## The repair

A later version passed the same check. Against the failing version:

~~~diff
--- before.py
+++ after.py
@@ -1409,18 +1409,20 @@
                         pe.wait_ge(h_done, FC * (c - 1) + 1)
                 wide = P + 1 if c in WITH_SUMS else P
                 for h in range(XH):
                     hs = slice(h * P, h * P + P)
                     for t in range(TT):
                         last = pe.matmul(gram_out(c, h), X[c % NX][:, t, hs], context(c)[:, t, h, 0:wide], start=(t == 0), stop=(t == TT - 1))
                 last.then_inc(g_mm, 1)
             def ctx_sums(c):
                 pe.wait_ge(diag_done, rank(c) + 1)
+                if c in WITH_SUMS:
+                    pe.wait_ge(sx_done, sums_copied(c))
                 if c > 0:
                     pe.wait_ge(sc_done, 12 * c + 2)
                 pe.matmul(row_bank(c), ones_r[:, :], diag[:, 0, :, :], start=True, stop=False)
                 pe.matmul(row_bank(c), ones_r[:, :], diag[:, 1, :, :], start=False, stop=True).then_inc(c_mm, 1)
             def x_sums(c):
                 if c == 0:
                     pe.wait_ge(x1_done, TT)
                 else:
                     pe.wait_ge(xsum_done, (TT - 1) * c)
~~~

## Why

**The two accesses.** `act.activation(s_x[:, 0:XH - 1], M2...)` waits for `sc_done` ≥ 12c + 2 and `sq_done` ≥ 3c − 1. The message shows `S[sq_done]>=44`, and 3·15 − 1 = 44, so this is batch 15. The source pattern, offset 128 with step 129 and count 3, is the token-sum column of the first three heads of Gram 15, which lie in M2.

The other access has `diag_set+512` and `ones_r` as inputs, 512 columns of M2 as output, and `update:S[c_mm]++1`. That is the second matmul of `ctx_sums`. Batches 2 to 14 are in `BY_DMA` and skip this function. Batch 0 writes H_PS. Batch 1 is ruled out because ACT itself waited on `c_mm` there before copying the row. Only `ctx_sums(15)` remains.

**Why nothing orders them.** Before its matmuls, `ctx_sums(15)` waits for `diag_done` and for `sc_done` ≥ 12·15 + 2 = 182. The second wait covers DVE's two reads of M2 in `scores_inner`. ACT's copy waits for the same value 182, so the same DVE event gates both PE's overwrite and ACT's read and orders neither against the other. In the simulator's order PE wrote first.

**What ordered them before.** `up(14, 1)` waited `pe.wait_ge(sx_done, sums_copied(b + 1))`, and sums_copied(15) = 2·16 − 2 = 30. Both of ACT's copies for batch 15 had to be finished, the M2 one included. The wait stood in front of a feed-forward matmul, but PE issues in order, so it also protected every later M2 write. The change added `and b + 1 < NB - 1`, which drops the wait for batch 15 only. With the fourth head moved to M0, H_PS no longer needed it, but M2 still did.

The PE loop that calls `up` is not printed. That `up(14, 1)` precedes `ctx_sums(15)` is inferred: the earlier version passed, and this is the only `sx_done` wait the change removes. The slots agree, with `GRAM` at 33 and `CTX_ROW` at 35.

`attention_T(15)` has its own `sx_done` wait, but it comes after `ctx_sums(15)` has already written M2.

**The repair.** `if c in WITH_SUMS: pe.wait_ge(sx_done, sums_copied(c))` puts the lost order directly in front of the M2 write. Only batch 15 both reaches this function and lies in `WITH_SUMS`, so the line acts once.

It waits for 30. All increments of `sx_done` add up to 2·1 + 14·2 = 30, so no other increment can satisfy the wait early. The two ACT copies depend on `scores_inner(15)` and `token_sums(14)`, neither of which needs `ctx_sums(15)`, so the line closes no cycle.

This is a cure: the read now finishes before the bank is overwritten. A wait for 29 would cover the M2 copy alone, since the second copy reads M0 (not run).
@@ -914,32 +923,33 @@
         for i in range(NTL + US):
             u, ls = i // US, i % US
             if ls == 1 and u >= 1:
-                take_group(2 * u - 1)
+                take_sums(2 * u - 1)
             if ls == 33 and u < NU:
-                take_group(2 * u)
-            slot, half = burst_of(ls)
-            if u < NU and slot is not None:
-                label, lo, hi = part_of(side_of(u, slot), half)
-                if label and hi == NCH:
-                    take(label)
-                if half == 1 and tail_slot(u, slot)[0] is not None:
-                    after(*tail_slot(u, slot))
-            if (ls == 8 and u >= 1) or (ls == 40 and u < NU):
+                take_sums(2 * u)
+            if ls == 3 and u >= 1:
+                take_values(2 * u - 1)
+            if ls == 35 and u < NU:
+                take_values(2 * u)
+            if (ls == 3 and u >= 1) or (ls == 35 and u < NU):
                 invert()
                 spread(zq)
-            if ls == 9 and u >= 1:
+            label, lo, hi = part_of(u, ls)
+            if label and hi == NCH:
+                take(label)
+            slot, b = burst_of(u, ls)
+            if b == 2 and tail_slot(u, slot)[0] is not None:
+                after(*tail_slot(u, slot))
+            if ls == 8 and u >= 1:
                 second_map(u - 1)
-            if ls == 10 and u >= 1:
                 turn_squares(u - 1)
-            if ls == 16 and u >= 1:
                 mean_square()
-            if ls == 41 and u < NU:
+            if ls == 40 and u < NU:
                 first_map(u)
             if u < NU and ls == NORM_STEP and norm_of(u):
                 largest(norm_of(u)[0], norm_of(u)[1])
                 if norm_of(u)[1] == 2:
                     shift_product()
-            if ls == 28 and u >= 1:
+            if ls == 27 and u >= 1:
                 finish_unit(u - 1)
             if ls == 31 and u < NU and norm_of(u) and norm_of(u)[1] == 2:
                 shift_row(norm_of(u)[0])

[Task brief] Return all of the listing above exactly, leaving nothing out.

[Response area]
## The repair

A later version passed the same check. Against the failing version:

~~~diff
--- before.py
+++ after.py
@@ -1409,18 +1409,20 @@
                         pe.wait_ge(h_done, FC * (c - 1) + 1)
                 wide = P + 1 if c in WITH_SUMS else P
                 for h in range(XH):
                     hs = slice(h * P, h * P + P)
                     for t in range(TT):
                         last = pe.matmul(gram_out(c, h), X[c % NX][:, t, hs], context(c)[:, t, h, 0:wide], start=(t == 0), stop=(t == TT - 1))
                 last.then_inc(g_mm, 1)
             def ctx_sums(c):
                 pe.wait_ge(diag_done, rank(c) + 1)
+                if c in WITH_SUMS:
+                    pe.wait_ge(sx_done, sums_copied(c))
                 if c > 0:
                     pe.wait_ge(sc_done, 12 * c + 2)
                 pe.matmul(row_bank(c), ones_r[:, :], diag[:, 0, :, :], start=True, stop=False)
                 pe.matmul(row_bank(c), ones_r[:, :], diag[:, 1, :, :], start=False, stop=True).then_inc(c_mm, 1)
             def x_sums(c):
                 if c == 0:
                     pe.wait_ge(x1_done, TT)
                 else:
                     pe.wait_ge(xsum_done, (TT - 1) * c)
~~~

## Why

**The two accesses.** `act.activation(s_x[:, 0:XH - 1], M2...)` waits for `sc_done` ≥ 12c + 2 and `sq_done` ≥ 3c − 1. The message shows `S[sq_done]>=44`, and 3·15 − 1 = 44, so this is batch 15. The source pattern, offset 128 with step 129 and count 3, is the token-sum column of the first three heads of Gram 15, which lie in M2.

The other access has `diag_set+512` and `ones_r` as inputs, 512 columns of M2 as output, and `update:S[c_mm]++1`. That is the second matmul of `ctx_sums`. Batches 2 to 14 are in `BY_DMA` and skip this function. Batch 0 writes H_PS. Batch 1 is ruled out because ACT itself waited on `c_mm` there before copying the row. Only `ctx_sums(15)` remains.

**Why nothing orders them.** Before its matmuls, `ctx_sums(15)` waits for `diag_done` and for `sc_done` ≥ 12·15 + 2 = 182. The second wait covers DVE's two reads of M2 in `scores_inner`. ACT's copy waits for the same value 182, so the same DVE event gates both PE's overwrite and ACT's read and orders neither against the other. In the simulator's order PE wrote first.

**What ordered them before.** `up(14, 1)` waited `pe.wait_ge(sx_done, sums_copied(b + 1))`, and sums_copied(15) = 2·16 − 2 = 30. Both of ACT's copies for batch 15 had to be finished, the M2 one included. The wait stood in front of a feed-forward matmul, but PE issues in order, so it also protected every later M2 write. The change added `and b + 1 < NB - 1`, which drops the wait for batch 15 only. With the fourth head moved to M0, H_PS no longer needed it, but M2 still did.

The PE loop that calls `up` is not printed. That `up(14, 1)` precedes `ctx_sums(15)` is inferred: the earlier version passed, and this is the only `sx_done` wait the change removes. The slots agree, with `GRAM` at 33 and `CTX_ROW` at 35.

`attention_T(15)` has its own `sx_done` wait, but it comes after `ctx_sums(15)` has already written M2.

**The repair.** `if c in WITH_SUMS: pe.wait_ge(sx_done, sums_copied(c))` puts the lost order directly in front of the M2 write. Only batch 15 both reaches this function and lies in `WITH_SUMS`, so the line acts once.

It waits for 30. All increments of `sx_done` add up to 2·1 + 14·2 = 30, so no other increment can satisfy the wait early. The two ACT copies depend on `scores_inner(15)` and `token_sums(14)`, neither of which needs `ctx_sums(15)`, so the line closes no cycle.

This is a cure: the read now finishes before the bank is overwritten. A wait for 29 would cover the M2 copy alone, since the second copy reads M0 (not run).
@@ -914,32 +923,33 @@
         for i in range(NTL + US):
             u, ls = i // US, i % US
             if ls == 1 and u >= 1:
-                take_group(2 * u - 1)
+                take_sums(2 * u - 1)
             if ls == 33 and u < NU:
-                take_group(2 * u)
-            slot, half = burst_of(ls)
-            if u < NU and slot is not None:
-                label, lo, hi = part_of(side_of(u, slot), half)
-                if label and hi == NCH:
-                    take(label)
-                if half == 1 and tail_slot(u, slot)[0] is not None:
-                    after(*tail_slot(u, slot))
-            if (ls == 8 and u >= 1) or (ls == 40 and u < NU):
+                take_sums(2 * u)
+            if ls == 3 and u >= 1:
+                take_values(2 * u - 1)
+            if ls == 35 and u < NU:
+                take_values(2 * u)
+            if (ls == 3 and u >= 1) or (ls == 35 and u < NU):
                 invert()
                 spread(zq)
-            if ls == 9 and u >= 1:
+            label, lo, hi = part_of(u, ls)
+            if label and hi == NCH:
+                take(label)
+            slot, b = burst_of(u, ls)
+            if b == 2 and tail_slot(u, slot)[0] is not None:
+                after(*tail_slot(u, slot))
+            if ls == 8 and u >= 1:
                 second_map(u - 1)
-            if ls == 10 and u >= 1:
                 turn_squares(u - 1)
-            if ls == 16 and u >= 1:
                 mean_square()
-            if ls == 41 and u < NU:
+            if ls == 40 and u < NU:
                 first_map(u)
             if u < NU and ls == NORM_STEP and norm_of(u):
                 largest(norm_of(u)[0], norm_of(u)[1])
                 if norm_of(u)[1] == 2:
                     shift_product()
-            if ls == 28 and u >= 1:
+            if ls == 27 and u >= 1:
                 finish_unit(u - 1)
             if ls == 31 and u < NU and norm_of(u) and norm_of(u)[1] == 2:
                 shift_row(norm_of(u)[0])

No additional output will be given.